Gravado entre dezembro de 1978 e novembro de 1979, The Wall acabou se tornando o último disco com a formação clássica que trazia Waters, David Gilmour (guitarrista), Nick Mason (baterista) e Richard Wright (tecladista). Tamos falando aqui de uma rock opera sobre abandono e isolamento, estrelada por uma estrela do rock de nome Pink, inspirada no próprio Waters e no falecido líder original do grupo, Syd Barrett.
O personagem principal é um músico que perde o pai na Segunda Guerra (Another Brick in the Wall – Part 1), que convive com uma mãe superprotetora (Mother) e é abusado pelos professores tiranos na escola (The Happiest Days of Our Lives), que querem que ele seja apenas mais um e não desenvolva... que rufem os tambores... PENSAMENTO CRÍTICO.
Atormentado por todas estas lembranças é que ele começa a desenvolver o tal “muro” ao seu redor, cristalizado pela lendária canção Another Brick in the Wall – Part 2, afastando-o do restante da humanidade. Conforme Pink cresce e se envolve com o mundo da música, seus relacionamentos, sejam eles amorosos ou não, passam a ser marcados por infidelidade, muita droga e surtos de violência.
Vítima de uma depressão gravíssima, ele perde totalmente a sua fé e, em busca de uma solução para que pelo menos consiga continuar tocando, acaba procurando um médico, que receita uma série de medicamentos que, no entanto, o deixam dopado (Comfortably Numb) e sofrendo uma série de alucinações. No palco, ele passa a acreditar que é um ditador fascista se apresentando para hordas de seguidores numa pegada bem neonazista, julgando os fãs que podem ou não ser dignos de sua atenção. Quando finalmente se dá conta de todo o horror que se tornou sua vida, Pink pede que tudo isso pare e, atormentado pela culpa, faz um julgamento de si mesmo (The Trial) e resolve derrubar o tal muro, abrindo para o mundo externo (Outside the Wall).
Se você quiser LER todas letras, levando em consideração este resumo da história. Vai lá, a gente te espera. ;)
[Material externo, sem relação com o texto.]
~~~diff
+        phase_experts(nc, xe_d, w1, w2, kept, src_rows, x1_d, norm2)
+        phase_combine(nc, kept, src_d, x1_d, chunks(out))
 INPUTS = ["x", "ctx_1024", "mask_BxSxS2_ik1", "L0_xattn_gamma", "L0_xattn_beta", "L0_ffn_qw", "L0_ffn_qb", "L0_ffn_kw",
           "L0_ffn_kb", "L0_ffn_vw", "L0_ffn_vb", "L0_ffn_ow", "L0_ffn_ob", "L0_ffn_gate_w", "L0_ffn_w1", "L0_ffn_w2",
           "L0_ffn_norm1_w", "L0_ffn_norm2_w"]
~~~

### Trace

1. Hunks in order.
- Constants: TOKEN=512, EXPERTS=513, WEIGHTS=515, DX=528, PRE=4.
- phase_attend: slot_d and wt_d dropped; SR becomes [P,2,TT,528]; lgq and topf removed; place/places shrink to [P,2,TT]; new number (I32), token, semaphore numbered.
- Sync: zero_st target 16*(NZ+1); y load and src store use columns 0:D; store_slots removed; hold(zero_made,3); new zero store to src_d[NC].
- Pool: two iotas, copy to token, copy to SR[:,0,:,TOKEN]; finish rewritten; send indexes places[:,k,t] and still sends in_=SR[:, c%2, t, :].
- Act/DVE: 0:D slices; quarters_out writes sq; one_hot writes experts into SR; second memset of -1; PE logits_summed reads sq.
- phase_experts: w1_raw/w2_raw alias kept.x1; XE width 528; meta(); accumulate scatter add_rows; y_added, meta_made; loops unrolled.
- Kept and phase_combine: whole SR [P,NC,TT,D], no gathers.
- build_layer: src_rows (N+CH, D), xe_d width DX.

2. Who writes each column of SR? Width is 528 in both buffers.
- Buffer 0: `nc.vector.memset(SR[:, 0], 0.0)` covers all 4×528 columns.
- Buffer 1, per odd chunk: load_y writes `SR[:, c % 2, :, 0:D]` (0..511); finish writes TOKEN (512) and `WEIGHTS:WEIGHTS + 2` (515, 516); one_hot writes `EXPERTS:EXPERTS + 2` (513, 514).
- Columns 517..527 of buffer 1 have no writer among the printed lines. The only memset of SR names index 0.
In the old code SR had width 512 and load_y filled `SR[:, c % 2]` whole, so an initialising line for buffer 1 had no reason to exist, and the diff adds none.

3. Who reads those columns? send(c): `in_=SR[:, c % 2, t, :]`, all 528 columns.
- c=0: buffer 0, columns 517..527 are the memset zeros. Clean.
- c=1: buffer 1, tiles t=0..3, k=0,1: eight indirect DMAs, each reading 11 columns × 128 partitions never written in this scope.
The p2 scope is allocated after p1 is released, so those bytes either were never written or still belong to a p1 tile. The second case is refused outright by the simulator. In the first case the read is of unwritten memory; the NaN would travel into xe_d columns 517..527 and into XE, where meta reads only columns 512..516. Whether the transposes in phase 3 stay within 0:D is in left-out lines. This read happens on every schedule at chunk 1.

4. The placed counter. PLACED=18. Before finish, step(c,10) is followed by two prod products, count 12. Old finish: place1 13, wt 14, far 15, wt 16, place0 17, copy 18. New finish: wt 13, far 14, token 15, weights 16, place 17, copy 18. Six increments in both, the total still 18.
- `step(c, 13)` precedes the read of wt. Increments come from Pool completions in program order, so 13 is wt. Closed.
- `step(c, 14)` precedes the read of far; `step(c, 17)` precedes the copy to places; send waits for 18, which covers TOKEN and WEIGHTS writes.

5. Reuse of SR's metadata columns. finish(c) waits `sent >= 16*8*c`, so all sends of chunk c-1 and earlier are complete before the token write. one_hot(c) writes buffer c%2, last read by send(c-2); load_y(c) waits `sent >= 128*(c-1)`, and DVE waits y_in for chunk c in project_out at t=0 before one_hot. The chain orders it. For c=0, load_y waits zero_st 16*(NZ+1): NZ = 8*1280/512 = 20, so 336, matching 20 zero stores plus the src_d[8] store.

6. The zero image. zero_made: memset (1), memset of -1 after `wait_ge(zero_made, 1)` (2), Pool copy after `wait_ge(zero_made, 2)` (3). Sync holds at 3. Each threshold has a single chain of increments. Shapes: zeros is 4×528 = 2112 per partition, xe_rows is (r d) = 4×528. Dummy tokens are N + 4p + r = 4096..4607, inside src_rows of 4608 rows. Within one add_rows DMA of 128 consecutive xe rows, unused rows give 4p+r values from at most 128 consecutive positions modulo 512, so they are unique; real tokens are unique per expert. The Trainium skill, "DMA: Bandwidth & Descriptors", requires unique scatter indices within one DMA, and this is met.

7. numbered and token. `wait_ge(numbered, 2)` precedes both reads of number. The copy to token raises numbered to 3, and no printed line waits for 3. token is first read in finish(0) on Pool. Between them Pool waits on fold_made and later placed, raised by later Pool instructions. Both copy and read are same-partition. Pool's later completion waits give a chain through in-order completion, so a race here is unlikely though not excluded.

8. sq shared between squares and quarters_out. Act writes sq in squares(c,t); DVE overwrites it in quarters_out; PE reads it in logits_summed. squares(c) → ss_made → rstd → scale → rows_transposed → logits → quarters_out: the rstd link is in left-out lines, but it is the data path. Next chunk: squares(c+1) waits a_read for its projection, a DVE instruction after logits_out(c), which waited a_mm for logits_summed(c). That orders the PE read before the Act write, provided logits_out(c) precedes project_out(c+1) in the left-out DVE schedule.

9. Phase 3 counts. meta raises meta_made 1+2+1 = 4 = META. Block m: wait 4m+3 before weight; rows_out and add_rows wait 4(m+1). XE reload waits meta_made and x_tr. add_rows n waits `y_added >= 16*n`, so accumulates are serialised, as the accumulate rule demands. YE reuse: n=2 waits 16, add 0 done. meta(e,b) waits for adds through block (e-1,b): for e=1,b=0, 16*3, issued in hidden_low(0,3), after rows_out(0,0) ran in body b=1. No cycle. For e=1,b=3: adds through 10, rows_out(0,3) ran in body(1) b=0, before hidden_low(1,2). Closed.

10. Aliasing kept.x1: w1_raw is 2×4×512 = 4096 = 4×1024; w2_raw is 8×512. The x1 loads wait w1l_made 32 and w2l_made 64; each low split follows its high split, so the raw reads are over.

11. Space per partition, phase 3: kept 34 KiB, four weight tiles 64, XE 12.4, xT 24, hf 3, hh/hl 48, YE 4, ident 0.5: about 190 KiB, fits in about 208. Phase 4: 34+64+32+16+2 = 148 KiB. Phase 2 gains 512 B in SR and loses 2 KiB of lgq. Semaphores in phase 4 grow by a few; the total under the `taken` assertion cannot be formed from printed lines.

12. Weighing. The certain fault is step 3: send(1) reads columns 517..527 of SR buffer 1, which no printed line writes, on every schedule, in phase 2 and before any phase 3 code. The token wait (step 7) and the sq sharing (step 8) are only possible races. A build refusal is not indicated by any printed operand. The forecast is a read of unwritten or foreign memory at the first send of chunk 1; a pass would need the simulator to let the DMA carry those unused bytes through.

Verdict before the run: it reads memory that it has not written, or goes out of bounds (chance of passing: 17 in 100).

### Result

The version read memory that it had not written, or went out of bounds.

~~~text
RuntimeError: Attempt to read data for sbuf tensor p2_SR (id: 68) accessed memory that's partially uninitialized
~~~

The Wall se tornaria, em 1982, um filme que mistura animação e live-action, com roteiro do próprio Waters, desenhos do cartunista político Gerald Scarfe (atualmente rabiscando pro jornal Sunday Times) e direção de Alan Parker (Commitments – Loucos pela Fama). Obviamente, claro, as músicas do disco tocam ao longo da projeção, ajudando a dar o tom da história – repleta de tomadas surreais, sexo e violência. No papel principal, um ainda jovem Bob Geldof, igualmente humanista, igualmente politicamente engajado, criador dos shows beneficentes Live Aid e Live 8.
Waters não é lá dos maiores fãs da versão cinematográfica, que quase não aconteceu e, por muito pouco, não foi apenas algumas animações intercalando uma apresentação ao vivo da banda. Apesar de gostar da performance de Geldof como Pink, o músico costuma descrever o produto final como “uma experiência enervante e desagradável”. Mas por mais que tenha, no fim das contas, se envolvido pouco com a produção, é fato que a película, que logo ganharia um status de cult, ajudaria a dar nova vida ao disco, levando-o de volta às paradas de sucesso.
“The Wall não oferece saída, exceto a loucura de um mundo cruel empenhado em destruir seus cidadãos usando todos os níveis de esforços”, dizia a resenha da Rolling Stone na época, publicada em 1980. Se isso não é um retrato do mundo de hoje, bicho, não sei mais o que poderia ser.